Cambridge City council outlines plans to reimburse overcharged tenants
The Regulator of Social Housing published a regulatory judgement in June 2024, highlighting serious failings in Cambridge CC's delivery of the Rent Standard outcomes
Cambridge City Council (Cambridge CC) has outlined its plans to reimburse tenants who were overcharged due to historical rent-setting errors. The council say they identified these issues in late 2023 and 'promptly referred itself' to the Regulator of Social Housing.
The council has since corrected its rent calculations from April 2024 and informed affected tenants of the errors.
The issue dates back to policies introduced in 2004 and 2016.
The council failed to apply a required 1% rent reduction between 2016/17 and 2019/20 on about 300 affordable rent properties. Additionally, a rent policy from 2004 erroneously de-pooled service charges for gas and lift maintenance from rents, resulting in overcharges.

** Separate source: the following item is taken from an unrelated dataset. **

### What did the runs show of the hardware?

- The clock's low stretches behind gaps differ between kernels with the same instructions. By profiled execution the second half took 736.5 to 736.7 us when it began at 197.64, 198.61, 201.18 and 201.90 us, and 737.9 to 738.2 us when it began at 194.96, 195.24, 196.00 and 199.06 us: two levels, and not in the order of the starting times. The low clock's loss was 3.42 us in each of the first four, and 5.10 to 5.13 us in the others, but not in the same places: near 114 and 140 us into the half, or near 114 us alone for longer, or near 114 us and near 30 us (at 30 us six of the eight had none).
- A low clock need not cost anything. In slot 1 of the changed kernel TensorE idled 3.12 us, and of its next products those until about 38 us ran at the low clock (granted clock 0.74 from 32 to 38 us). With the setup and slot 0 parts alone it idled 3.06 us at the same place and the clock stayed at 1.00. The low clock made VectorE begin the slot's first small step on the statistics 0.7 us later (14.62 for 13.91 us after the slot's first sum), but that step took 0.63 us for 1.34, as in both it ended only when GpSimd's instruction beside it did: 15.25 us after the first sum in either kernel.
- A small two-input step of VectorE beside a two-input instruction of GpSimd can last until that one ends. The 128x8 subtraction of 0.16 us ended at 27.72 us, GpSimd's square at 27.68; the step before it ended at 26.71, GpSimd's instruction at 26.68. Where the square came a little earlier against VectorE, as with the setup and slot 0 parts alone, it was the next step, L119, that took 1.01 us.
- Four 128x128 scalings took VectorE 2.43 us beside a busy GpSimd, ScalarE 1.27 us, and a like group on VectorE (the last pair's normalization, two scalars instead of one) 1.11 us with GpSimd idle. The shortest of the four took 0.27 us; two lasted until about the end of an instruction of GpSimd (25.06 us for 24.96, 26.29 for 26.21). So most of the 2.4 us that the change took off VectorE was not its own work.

The Regulator of Social Housing published a regulatory judgement in June 2024, highlighting serious failings in Cambridge CC's delivery of the Rent Standard outcomes. The judgement noted that about half of the council's tenants were overcharged due to these errors, with an estimated £1m required for refunds related to the rent reduction issue and £3.2m related to service charges.
Reimbursement plans
Cambridge CC plans to work with the Department for Work and Pensions to determine how much of tenants’ rents were covered by Universal Credit or Housing Benefit.
Any refunds will consider tenants’ accounts in arrears, reducing the refund amount by the amount owed.
The council will start processing refunds in a few months and will contact affected tenants to request payment details, ensuring they will not cold call or ask for any payments in return for refunds.
Cllr Gerri Bird, Executive Councillor for Housing, said, “Our intention has always been to make what tenants pay transparent and to set rents as low as possible. When we created the Affordable Rents policy, we could have set rents higher than we did without breaching government guidance, but because of misinterpreting the guidance we have unfortunately overcharged some tenants. We are really sorry and we’re working to put this right as soon as we can. We really appreciate tenants’ patience with us while we work through this."
“I’ve seen some reports that tenants could receive thousands of pounds, and while a small number may receive refunds of that amount, the majority won’t. The most common error relates to Service Charges, which are approximately £2 per week, so any refund owed as a result of this error would only be in the thousands if a tenancy had been in place for 20+ years.”